ESMAD (Escuadrón Móvil Antidisturbios, Pasukan Anti-Huru-hara), sebuah divisi dari aparat polisi nasional, dibentuk pada tahun 1999 untuk menekan mobilisasi di negara tersebut. Itu seharusnya menjadi pasukan khusus sementara, tetapi sekarang telah ada selama lebih dari 20 tahun dan semakin kuat melalui pemerintahan yang berturut-turut. Saat ini, ia terdiri dari 3876 petugas dengan anggaran 490 miliar peso ($ 131 juta USD). Selama masa jabatannya, skuadron ini telah membunuh setidaknya 20 warga sipil melalui apa yang mereka sebut “kekuatan berlebihan” (excessive force).
Saat ini, pemerintah Duque-Uribe, yang terasing dari rakyat dan mengantisipasi ketidakpuasan rakyat yang kuat yang berasal dari tindakan-tindakan tersebut di atas, telah mengalokasikan jutaan peso untuk memperkuat pasukan keamanannya. Pemerintah telah mempersiapkan beberapa waktu sekarang untuk menggunakan represi untuk menangani kerusuhan.
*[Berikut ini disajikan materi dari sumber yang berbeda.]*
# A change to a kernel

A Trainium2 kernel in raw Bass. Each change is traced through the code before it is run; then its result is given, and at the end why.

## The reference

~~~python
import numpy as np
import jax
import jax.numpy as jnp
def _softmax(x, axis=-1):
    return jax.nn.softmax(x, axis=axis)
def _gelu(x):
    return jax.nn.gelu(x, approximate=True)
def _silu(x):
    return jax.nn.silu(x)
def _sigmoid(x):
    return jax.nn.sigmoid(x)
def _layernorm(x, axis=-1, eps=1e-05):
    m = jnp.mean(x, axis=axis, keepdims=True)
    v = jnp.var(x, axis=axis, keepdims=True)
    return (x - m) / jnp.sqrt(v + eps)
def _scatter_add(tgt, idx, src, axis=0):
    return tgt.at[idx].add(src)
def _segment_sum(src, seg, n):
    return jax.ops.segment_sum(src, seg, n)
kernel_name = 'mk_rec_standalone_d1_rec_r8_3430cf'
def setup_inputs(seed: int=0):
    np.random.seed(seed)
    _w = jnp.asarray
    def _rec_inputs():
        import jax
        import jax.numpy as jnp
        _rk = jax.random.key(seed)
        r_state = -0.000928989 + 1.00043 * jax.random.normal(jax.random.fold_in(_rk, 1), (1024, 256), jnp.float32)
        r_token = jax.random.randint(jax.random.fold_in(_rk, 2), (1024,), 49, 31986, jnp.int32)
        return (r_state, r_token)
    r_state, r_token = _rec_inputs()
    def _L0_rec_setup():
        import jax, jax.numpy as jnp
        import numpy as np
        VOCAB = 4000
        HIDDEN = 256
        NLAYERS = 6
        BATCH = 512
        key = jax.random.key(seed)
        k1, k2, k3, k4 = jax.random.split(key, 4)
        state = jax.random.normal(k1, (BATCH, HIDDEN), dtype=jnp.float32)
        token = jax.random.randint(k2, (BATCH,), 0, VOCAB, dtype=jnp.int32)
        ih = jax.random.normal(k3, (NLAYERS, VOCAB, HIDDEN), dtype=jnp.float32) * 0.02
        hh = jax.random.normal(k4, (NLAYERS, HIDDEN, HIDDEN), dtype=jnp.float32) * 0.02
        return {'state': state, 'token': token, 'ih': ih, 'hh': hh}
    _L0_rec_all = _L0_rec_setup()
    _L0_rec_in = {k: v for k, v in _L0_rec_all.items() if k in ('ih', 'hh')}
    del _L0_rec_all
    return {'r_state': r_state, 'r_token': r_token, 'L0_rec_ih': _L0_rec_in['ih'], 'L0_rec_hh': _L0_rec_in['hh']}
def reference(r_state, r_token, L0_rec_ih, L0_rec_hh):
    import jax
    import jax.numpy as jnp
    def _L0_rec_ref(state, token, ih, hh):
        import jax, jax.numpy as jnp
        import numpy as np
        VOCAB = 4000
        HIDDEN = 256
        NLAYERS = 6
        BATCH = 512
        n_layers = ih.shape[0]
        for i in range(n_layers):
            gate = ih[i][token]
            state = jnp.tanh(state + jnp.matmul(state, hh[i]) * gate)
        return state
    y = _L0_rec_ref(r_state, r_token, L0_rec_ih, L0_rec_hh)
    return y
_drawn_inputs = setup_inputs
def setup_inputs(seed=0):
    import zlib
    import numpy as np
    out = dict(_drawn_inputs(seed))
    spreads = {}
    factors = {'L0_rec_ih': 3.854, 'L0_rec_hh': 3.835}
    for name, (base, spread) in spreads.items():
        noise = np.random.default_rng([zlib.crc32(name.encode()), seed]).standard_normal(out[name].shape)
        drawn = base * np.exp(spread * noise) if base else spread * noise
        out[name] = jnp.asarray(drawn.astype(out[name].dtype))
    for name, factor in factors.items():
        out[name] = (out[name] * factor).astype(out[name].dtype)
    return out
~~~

Pada Maret 2020, pada permulaan krisis sosial dan ekonomi yang disebabkan oleh COVID-19, ia membeli lima kendaraan lapis baja seharga 8 miliar peso ($ 2,1 juta USD) bersama dengan amunisi dan persenjataan senilai 9,515 miliar peso ($ 2,5 juta USD) untuk ESMAD. Anggaran 2021 telah ditingkatkan hampir satu miliar peso. Singkatnya, pemerintah ini menanggapi protes sosial seolah-olah sedang berperang.
Namun baik ESMAD maupun polisi tidak berhasil menahan pemogokan umum. Inilah sebabnya mengapa Presiden Duque mendeklarasikan pemasangan “Bantuan Militer” di kota mana pun yang membutuhkannya — suatu tindakan yang memungkinkan penggunaan kekuatan militer untuk menanggapi kekacauan dan bencana publik. Kehadiran kekuatan-kekuatan ini di jalan-jalan membatasi hak-hak, seperti dalam keadaan terkepung. Kehadiran militer di jalan-jalan meningkatkan kemungkinan terjadinya perang selama demonstrasi, karena pendekatan negara terhadap situasi yang ada dari sudut pandang militer.
Jalanan yang Meluap
Orang-orang Kolombia berkumpul di setiap sudut, menutup setiap kota, turun ke jalan untuk menolak reformasi pajak dengan slogan “Jika kita tidak bersatu, kita akan tenggelam.” Jalanan Kolombia jadi sungai orang. Api persatuan yang besar telah menyebar untuk menghormati mereka yang telah mengorbankan nyawanya. Kehilangan mereka sangat menyakitkan kami, tetapi kematian mereka pasti tidak sia-sia. Suara-suara dari seluruh negeri membuat diri mereka didengar dan banyak demonstrasi telah menyebarkan suara perlawanan.
Kolombia telah menghilangkan rasa takutnya. Kami tidak akan rugi.
¡A PARAR PARA AVANZAR! WE STRIKE TO MOVE FORWARD!